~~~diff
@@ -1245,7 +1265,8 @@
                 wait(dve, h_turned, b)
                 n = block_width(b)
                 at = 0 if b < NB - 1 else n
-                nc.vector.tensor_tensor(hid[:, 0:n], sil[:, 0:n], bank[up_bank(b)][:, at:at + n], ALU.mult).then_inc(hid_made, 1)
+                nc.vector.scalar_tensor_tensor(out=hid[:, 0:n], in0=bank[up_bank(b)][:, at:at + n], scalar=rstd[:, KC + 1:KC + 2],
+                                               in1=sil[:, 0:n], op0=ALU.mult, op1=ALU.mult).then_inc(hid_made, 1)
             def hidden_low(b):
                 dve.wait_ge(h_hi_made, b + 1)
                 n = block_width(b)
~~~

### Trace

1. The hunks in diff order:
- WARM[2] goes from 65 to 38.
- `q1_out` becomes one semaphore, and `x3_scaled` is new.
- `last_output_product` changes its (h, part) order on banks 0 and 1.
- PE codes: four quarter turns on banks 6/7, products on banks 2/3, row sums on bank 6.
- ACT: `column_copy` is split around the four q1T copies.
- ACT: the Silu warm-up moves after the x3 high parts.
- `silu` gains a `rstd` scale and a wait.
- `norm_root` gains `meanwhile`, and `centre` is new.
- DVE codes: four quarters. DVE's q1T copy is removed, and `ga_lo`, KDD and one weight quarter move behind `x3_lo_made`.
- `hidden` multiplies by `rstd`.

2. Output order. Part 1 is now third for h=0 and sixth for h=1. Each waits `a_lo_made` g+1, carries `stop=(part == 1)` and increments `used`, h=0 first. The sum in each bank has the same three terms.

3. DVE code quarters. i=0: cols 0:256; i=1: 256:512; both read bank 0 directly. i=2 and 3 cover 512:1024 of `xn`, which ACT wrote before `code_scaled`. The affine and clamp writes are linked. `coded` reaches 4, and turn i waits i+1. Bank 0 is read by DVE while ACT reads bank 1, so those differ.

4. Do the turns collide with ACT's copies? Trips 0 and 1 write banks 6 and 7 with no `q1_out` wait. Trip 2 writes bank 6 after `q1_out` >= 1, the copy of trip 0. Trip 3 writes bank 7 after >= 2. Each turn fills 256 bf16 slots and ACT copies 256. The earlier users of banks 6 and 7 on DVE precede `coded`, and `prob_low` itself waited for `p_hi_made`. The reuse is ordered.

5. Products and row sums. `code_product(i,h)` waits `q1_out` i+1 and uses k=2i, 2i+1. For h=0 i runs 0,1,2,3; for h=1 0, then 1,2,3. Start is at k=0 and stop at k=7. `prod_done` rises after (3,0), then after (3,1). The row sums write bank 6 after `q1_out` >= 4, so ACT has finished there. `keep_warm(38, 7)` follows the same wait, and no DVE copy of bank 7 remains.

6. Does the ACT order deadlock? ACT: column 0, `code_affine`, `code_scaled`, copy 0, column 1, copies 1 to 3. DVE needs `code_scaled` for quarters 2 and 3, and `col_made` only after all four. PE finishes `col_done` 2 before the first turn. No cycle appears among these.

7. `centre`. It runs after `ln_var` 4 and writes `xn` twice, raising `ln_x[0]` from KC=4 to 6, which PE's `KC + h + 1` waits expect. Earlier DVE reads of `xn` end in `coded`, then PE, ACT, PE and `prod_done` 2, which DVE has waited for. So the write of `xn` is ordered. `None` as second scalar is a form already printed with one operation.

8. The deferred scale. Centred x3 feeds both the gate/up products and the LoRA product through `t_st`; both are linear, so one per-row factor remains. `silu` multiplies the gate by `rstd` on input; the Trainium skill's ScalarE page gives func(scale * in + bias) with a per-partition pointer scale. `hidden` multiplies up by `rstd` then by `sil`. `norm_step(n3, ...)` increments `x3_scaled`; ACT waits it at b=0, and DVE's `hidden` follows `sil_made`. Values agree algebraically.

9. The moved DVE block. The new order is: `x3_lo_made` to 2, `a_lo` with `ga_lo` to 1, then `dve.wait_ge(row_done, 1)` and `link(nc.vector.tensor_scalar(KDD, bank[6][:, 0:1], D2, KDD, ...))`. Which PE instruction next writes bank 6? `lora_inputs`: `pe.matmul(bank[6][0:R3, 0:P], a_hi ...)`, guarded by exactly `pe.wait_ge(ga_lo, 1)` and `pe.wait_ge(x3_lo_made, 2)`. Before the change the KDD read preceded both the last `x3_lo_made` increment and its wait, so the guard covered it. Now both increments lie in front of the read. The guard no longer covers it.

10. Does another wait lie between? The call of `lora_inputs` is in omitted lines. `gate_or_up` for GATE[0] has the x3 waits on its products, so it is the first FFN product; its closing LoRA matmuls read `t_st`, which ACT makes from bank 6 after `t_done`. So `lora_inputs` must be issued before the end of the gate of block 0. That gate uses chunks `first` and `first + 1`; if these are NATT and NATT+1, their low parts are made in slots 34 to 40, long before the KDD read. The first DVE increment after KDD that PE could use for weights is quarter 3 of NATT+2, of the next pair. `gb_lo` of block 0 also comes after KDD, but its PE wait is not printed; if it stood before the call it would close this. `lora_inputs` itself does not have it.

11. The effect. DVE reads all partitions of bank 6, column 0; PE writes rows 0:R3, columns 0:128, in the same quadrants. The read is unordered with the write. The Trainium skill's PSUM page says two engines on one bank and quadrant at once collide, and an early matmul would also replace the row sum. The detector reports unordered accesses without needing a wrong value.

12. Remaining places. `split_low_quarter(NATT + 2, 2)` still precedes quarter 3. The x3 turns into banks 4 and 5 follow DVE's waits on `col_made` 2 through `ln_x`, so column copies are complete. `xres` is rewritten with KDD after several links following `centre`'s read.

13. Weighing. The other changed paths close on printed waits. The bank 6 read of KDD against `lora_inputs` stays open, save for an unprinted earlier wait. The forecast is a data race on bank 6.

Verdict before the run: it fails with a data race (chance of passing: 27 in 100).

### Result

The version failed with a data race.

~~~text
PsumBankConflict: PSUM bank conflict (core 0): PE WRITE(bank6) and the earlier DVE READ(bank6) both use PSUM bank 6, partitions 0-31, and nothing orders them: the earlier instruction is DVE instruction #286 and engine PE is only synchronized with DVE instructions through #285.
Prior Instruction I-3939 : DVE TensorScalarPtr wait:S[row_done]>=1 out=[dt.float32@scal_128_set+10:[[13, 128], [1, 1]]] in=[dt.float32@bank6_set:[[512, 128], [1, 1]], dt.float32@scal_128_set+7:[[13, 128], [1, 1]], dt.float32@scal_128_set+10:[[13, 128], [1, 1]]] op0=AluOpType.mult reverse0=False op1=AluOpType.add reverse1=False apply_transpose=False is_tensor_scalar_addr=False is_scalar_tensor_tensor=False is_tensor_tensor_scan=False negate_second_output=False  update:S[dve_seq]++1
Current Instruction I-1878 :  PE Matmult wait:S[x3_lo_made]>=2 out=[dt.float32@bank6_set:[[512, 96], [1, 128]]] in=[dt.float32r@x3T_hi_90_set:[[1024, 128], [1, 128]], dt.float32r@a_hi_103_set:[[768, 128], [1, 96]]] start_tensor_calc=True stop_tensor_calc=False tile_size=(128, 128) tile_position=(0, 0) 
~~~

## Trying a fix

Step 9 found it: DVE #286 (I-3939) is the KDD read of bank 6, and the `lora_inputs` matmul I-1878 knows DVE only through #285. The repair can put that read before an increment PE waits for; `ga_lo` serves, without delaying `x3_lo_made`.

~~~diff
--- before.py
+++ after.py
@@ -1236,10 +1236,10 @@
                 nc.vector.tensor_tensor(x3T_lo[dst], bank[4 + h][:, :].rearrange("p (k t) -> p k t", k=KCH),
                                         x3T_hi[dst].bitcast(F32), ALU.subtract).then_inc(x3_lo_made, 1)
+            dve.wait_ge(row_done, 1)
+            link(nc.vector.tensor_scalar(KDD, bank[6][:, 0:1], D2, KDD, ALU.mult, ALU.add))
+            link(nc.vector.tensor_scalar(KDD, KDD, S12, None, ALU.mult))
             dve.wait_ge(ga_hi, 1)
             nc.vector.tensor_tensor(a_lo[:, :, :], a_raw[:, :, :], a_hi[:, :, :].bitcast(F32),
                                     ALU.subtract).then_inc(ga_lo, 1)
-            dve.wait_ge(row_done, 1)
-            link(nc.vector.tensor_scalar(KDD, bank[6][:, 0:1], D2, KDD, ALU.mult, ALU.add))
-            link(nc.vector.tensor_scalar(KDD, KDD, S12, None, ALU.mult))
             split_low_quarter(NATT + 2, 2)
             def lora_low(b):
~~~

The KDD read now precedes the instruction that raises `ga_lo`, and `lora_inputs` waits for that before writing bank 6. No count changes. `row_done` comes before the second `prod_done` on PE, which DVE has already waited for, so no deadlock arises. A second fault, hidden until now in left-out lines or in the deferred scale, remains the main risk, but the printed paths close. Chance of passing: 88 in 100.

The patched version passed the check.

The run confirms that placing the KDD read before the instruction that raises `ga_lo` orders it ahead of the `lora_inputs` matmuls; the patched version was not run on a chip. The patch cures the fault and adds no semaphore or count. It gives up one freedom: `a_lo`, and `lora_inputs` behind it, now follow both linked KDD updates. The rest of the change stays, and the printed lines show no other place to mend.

------------------------------

» EXERCISE
Return, with no change at all, every line in the entries above from the line containing "2. Output order." through the line containing "3. DVE code".

» SOLUTION TO THE PROBLEM
2. Output order. Part 1 is now third for h=0 and sixth for h=1. Each waits `a_lo_made` g+1, carries `stop=(part == 1)` and increments `used`, h=0 first. The sum in each bank has the same three terms.

3. DVE code quarters. i=0: cols 0:256; i=1: 256:512; both read bank 0 directly. i=2 and 3 cover 512:1024 of `xn`, which ACT wrote before `code_scaled`. The affine and clamp writes are linked. `coded` reaches 4, and turn i waits i+1. Bank 0 is read by DVE while ACT reads bank 1, so those differ.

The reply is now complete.